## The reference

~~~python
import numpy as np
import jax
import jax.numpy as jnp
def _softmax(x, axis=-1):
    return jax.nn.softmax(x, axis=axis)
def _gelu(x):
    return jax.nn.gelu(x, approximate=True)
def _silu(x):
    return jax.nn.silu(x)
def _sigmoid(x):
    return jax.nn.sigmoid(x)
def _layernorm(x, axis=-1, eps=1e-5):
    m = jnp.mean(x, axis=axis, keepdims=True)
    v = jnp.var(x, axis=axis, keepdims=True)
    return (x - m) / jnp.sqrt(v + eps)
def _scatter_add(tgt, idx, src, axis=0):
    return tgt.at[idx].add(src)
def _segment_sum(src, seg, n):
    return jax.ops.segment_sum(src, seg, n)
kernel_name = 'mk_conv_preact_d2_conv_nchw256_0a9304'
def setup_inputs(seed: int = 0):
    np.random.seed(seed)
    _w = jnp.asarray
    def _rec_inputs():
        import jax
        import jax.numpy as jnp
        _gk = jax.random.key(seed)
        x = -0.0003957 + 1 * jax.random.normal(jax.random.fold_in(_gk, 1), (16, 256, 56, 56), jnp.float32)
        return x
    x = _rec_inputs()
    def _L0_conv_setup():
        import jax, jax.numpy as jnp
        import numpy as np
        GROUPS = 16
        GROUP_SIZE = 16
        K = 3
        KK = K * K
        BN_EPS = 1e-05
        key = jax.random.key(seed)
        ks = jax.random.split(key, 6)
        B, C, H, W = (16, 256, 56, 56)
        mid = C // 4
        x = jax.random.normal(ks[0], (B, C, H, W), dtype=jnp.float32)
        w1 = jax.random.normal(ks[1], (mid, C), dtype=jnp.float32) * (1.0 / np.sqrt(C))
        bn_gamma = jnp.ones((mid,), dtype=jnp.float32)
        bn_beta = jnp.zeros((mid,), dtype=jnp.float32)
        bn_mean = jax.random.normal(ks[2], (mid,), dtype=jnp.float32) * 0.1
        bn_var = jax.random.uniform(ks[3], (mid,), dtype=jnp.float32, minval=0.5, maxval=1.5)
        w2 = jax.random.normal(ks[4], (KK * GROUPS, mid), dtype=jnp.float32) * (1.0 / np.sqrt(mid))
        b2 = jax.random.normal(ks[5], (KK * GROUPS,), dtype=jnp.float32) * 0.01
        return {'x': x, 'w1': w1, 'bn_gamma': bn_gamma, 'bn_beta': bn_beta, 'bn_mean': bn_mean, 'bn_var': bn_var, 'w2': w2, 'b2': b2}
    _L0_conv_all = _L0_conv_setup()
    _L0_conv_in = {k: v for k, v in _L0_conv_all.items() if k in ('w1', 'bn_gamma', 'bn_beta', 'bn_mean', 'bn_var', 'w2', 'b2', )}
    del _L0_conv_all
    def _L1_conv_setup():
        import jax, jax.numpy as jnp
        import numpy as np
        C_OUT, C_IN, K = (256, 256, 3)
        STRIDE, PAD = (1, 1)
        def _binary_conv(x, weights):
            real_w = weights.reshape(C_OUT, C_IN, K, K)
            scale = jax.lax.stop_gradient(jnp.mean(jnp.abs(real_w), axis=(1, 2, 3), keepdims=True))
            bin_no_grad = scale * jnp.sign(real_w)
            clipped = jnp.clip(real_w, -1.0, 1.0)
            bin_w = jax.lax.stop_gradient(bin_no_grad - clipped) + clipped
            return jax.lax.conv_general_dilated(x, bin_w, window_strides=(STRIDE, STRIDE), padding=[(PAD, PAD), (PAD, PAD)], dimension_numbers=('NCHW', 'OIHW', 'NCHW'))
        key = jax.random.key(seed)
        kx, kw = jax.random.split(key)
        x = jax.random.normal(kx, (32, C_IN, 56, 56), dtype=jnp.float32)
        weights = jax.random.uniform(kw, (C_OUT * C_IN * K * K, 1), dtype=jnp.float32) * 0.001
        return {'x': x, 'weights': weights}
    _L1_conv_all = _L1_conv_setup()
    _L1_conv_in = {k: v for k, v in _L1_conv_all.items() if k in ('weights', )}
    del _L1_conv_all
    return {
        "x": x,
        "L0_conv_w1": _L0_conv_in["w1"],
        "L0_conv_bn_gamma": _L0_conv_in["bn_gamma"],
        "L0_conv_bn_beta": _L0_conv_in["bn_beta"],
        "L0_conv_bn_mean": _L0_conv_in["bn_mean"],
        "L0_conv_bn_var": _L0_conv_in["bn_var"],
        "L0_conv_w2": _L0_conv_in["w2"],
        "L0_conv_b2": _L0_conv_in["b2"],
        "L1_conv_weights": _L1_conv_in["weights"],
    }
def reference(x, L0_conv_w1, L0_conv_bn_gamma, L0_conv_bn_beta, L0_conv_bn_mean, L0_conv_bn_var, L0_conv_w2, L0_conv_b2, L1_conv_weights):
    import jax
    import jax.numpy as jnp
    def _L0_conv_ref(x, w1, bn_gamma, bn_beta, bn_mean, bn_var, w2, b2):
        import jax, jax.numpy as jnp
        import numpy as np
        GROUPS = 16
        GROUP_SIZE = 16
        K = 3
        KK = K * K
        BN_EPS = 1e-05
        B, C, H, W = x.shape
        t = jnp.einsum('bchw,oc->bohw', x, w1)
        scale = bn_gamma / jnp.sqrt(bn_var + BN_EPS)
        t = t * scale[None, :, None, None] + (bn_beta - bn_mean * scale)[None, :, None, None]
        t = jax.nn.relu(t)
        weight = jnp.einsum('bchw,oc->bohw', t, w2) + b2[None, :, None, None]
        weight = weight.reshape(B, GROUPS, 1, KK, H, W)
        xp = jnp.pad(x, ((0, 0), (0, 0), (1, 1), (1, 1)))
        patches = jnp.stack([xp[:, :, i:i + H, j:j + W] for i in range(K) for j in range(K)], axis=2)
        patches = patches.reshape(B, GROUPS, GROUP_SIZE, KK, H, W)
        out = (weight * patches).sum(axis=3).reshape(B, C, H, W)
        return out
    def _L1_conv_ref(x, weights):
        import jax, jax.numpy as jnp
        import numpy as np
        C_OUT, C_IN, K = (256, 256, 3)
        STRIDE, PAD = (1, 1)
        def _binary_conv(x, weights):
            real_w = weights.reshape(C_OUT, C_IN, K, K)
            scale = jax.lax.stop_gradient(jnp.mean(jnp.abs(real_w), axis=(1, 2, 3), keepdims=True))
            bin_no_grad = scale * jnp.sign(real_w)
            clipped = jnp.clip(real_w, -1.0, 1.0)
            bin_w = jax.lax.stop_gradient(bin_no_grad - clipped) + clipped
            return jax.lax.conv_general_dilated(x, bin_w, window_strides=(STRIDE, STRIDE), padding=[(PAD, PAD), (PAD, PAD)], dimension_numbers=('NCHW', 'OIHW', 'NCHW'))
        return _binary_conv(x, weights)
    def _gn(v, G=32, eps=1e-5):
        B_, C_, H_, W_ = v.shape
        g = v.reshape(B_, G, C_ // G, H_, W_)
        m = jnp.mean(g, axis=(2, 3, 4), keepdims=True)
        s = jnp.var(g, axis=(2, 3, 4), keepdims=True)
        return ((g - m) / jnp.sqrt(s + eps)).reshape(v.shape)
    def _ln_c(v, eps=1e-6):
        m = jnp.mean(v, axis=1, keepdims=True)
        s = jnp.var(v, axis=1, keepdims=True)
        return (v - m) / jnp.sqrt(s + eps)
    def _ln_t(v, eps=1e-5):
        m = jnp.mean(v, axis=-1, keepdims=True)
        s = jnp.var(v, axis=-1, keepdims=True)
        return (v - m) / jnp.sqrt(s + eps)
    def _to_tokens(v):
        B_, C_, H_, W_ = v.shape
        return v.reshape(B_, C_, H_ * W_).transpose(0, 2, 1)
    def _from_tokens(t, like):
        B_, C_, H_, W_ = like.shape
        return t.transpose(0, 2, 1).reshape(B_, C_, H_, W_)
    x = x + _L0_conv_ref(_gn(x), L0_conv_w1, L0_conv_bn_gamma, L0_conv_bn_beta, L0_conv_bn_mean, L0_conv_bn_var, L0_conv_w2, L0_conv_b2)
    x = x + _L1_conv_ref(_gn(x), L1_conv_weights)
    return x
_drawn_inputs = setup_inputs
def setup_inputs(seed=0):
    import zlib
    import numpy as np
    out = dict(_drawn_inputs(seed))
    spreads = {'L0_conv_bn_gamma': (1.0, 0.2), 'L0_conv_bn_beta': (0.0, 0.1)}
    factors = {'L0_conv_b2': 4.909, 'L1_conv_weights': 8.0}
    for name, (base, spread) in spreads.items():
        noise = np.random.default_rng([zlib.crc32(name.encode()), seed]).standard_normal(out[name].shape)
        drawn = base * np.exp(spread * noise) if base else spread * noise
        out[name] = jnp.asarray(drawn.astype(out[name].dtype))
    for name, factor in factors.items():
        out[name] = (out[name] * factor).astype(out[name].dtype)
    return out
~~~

◆ ◆ ◆ ◆ ◆

The lines holding the string "reshape" in the listing above are what you should copy out.

#### RESPONSE TO THE EXERCISE
            real_w = weights.reshape(C_OUT, C_IN, K, K)
        weight = weight.reshape(B, GROUPS, 1, KK, H, W)
        patches = patches.reshape(B, GROUPS, GROUP_SIZE, KK, H, W)
        out = (weight * patches).sum(axis=3).reshape(B, C, H, W)
            real_w = weights.reshape(C_OUT, C_IN, K, K)
        g = v.reshape(B_, G, C_ // G, H_, W_)
        return ((g - m) / jnp.sqrt(s + eps)).reshape(v.shape)
        return v.reshape(B_, C_, H_ * W_).transpose(0, 2, 1)
        return t.transpose(0, 2, 1).reshape(B_, C_, H_, W_)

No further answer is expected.